La piantumazione di alberi e arbusti del Bosco intensivo nel quartiere di Garbatella, al suo avvio nel 2017

Mi sento un utopista che sta cercando di vuotare l’oceano con un secchiello perché insisto sulle azioni che ognuno di noi può portare avanti per mitigare i problemi derivanti dal cambiamento climatico. Mentre sto scrivendo, c’è da mesi una disastrosa guerra in atto che, oltre ad arrecare morte e distruzione, sta molto rallentando azioni incisive per il clima, e altre sono esplose, segno di una follia che non ha fine. E se poi guardiamo a istituzioni, aziende, multinazionali troviamo un covo di negazionisti che perseguono solo il proprio interesse: “dopo di me, il diluvio”. Ma noi siamo ecologisti estremi e queste sfide non ci preoccupano. In più, siamo come i soldati di Cortez che, sbarcati in Messico nel 1519, trovarono le navi rese inservibili dal loro condottiero perché non pensassero di poter tornare indietro:

anche noi non abbiamo alternative, dato che la crisi climatica ci sta incalzando, e quindi qualsiasi azione è meglio dell’inazione.

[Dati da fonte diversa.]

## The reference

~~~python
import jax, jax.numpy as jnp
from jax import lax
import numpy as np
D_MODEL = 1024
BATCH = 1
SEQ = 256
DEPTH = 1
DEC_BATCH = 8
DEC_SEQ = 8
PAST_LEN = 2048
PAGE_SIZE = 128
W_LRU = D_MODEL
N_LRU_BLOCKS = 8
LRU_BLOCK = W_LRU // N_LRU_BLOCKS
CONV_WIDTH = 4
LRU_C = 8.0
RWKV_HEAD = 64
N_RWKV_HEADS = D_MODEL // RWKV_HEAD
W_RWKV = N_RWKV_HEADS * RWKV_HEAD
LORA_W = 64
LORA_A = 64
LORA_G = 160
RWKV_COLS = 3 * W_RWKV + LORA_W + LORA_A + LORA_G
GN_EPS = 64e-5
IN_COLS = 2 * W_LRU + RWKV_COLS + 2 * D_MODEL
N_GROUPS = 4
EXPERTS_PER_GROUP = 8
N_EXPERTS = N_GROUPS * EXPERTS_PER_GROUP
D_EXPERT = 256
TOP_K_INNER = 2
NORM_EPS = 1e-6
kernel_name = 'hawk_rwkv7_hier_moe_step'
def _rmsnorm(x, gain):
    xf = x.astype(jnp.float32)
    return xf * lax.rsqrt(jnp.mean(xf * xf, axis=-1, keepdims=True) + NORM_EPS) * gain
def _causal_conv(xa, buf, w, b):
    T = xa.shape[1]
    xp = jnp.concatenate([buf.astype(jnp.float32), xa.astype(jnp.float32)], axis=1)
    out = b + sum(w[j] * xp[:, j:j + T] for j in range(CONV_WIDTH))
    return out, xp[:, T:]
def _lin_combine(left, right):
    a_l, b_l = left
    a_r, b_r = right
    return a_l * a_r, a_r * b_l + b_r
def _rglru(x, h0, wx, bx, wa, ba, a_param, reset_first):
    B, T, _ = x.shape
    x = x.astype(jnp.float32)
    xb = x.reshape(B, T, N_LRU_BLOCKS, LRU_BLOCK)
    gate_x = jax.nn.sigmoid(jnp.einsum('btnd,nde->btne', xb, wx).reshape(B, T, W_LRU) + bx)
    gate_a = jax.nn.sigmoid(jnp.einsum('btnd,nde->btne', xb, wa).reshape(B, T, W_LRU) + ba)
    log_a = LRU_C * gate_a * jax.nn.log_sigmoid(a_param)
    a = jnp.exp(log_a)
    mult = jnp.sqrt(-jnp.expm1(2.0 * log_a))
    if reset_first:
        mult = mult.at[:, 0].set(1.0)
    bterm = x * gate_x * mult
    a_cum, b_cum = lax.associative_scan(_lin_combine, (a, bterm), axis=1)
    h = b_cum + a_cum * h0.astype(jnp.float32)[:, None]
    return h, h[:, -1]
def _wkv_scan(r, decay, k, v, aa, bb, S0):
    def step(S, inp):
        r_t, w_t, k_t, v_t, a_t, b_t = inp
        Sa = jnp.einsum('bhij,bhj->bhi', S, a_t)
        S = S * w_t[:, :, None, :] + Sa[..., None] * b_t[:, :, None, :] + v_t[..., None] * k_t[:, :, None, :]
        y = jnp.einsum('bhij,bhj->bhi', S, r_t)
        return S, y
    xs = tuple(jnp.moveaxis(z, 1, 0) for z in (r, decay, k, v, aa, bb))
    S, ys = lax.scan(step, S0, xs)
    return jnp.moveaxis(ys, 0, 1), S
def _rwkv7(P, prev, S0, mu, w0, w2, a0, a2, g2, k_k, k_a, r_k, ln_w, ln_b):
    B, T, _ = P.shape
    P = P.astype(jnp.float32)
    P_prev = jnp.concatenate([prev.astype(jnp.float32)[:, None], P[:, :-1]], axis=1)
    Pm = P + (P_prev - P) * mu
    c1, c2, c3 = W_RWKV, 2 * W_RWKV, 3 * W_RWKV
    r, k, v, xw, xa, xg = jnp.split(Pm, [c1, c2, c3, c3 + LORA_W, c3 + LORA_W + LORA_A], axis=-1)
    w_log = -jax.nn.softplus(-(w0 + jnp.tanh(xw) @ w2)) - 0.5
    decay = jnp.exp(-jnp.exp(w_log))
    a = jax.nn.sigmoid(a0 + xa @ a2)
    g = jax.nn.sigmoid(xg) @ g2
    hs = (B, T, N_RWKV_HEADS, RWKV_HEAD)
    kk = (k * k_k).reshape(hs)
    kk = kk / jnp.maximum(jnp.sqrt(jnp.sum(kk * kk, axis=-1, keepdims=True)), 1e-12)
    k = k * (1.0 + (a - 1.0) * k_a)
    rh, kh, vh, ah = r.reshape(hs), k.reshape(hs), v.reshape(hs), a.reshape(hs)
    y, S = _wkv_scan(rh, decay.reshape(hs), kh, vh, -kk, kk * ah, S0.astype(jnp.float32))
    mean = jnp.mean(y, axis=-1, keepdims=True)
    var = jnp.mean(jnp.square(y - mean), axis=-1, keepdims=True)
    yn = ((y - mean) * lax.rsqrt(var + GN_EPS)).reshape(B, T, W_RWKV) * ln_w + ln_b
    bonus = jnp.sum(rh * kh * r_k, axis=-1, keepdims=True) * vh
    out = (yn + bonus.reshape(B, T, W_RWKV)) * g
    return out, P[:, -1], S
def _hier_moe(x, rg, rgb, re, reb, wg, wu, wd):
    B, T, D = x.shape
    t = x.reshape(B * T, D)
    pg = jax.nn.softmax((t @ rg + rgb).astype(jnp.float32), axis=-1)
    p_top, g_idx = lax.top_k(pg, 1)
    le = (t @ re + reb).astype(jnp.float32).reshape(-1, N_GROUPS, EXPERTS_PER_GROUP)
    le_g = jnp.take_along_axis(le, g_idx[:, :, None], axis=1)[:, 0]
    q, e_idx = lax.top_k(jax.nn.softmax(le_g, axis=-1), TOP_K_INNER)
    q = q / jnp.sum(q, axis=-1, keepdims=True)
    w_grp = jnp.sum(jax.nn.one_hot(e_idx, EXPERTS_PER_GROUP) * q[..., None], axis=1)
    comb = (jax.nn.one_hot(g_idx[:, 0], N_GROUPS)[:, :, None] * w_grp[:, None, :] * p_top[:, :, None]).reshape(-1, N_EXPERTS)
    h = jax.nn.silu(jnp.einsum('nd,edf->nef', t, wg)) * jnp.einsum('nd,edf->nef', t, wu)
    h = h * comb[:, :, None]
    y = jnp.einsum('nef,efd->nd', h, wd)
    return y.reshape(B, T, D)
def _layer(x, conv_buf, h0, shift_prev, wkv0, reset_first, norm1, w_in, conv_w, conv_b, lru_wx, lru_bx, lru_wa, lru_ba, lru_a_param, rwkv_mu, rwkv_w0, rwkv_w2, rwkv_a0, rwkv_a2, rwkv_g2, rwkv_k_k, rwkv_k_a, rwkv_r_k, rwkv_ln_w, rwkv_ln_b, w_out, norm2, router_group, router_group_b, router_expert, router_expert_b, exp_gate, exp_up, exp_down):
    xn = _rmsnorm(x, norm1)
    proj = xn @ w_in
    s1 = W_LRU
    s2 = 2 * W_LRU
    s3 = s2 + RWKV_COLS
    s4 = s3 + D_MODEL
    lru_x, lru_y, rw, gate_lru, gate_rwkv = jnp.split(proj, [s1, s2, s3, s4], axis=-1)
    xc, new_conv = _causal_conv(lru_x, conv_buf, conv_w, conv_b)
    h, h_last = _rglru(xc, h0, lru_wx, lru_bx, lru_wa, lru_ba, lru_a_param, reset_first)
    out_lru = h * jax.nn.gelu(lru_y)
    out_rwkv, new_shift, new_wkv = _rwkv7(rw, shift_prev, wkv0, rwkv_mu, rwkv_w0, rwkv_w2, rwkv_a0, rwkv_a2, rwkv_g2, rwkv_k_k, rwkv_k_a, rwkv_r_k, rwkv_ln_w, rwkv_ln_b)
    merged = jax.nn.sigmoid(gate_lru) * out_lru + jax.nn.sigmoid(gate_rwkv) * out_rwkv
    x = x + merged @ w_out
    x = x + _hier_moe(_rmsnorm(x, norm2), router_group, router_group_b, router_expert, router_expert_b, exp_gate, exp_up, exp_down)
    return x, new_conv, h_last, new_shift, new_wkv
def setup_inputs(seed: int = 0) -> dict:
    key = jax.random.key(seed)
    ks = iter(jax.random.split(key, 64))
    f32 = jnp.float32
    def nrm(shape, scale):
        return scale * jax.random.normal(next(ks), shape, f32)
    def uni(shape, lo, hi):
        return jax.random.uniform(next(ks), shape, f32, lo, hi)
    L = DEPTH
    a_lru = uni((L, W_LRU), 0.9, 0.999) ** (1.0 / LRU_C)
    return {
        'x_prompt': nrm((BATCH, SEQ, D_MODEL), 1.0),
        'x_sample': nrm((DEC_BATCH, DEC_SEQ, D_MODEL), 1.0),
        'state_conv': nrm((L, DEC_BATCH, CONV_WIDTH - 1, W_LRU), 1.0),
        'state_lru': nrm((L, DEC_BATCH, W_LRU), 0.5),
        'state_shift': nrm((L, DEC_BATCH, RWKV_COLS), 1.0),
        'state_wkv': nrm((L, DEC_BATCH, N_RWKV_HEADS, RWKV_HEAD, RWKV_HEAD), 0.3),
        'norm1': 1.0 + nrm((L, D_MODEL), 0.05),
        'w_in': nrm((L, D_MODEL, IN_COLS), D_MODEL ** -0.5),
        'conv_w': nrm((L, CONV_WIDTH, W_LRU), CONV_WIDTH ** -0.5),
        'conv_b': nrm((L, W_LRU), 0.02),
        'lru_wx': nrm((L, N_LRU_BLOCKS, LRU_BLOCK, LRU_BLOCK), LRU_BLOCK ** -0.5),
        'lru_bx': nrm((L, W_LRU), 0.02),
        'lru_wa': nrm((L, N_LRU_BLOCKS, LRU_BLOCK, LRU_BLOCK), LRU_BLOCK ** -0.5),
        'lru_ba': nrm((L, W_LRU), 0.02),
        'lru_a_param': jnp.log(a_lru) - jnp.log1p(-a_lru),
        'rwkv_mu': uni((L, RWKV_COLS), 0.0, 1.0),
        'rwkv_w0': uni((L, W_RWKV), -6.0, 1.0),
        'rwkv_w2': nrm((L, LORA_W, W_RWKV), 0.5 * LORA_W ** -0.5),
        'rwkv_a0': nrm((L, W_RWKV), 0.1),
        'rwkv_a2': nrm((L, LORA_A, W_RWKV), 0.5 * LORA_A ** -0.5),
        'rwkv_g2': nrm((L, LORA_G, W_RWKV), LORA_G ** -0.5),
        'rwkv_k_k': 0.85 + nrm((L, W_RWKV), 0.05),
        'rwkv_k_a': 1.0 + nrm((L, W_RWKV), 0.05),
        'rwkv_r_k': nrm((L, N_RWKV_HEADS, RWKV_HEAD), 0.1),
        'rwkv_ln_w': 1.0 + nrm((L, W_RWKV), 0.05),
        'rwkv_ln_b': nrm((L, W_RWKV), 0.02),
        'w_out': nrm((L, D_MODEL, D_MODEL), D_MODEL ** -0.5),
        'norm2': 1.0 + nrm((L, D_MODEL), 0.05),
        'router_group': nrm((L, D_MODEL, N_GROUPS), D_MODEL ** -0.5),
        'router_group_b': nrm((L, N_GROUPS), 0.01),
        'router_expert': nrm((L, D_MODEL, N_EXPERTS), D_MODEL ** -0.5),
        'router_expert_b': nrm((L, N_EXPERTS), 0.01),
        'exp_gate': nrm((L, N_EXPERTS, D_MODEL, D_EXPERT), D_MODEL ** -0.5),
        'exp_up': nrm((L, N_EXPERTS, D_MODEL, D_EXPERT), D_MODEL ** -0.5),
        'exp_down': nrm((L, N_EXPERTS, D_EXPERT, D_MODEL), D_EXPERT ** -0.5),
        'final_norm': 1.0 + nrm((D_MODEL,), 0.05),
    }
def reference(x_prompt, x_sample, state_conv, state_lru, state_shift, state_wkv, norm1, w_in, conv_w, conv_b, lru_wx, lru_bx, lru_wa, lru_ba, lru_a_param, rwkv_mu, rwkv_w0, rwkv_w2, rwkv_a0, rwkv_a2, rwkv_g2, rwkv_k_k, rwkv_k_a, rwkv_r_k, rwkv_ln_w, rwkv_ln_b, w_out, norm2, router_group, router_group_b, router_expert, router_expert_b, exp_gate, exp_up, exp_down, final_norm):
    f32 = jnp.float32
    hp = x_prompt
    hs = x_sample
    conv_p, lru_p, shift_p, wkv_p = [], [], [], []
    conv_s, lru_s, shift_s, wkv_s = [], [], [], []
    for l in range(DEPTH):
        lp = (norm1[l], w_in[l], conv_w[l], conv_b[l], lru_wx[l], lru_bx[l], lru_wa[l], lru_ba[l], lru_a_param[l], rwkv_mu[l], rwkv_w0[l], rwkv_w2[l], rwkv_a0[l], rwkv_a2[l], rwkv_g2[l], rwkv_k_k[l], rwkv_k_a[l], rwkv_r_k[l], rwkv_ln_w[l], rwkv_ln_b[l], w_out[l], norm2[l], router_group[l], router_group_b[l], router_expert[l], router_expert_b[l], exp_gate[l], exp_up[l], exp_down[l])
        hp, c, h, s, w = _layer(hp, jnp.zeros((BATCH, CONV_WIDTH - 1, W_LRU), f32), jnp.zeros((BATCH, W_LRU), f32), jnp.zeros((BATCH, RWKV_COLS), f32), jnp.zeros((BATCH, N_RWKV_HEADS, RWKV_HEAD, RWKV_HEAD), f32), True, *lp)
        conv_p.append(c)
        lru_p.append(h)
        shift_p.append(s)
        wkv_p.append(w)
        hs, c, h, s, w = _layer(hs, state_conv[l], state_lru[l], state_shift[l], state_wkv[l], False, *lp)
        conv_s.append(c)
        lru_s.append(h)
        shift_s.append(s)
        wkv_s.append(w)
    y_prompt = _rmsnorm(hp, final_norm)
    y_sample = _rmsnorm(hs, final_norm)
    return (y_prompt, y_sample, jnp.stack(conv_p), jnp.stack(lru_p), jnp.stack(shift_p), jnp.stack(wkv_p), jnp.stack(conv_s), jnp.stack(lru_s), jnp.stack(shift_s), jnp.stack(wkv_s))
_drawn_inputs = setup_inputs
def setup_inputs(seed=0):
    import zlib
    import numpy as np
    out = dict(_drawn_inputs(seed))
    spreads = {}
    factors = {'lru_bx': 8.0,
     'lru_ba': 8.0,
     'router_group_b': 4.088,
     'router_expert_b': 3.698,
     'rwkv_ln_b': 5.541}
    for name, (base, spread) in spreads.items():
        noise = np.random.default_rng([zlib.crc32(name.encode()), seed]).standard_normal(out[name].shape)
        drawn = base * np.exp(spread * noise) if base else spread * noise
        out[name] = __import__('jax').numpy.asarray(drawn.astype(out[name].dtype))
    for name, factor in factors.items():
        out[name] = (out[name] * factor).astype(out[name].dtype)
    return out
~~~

Perciò, proviamo a esaminare alcune iniziative, piccole ma efficaci, che possono servire a mitigare le conseguenze del cambiamento climatico in città, e cioè azioni di forestazione sulla base della capacità degli alberi di assorbire CO2, inquinanti etc. Di seguito un esempio di cosa i cittadini, mettendosi insieme, possono fare e qualche indicazione sulle buone pratiche di “riforestazione urbana”. Il termine “mettendosi insieme” è cruciale, nel senso che da soli non si ha il coraggio e la forza di andare avanti incisivamente e di promuovere azioni efficaci.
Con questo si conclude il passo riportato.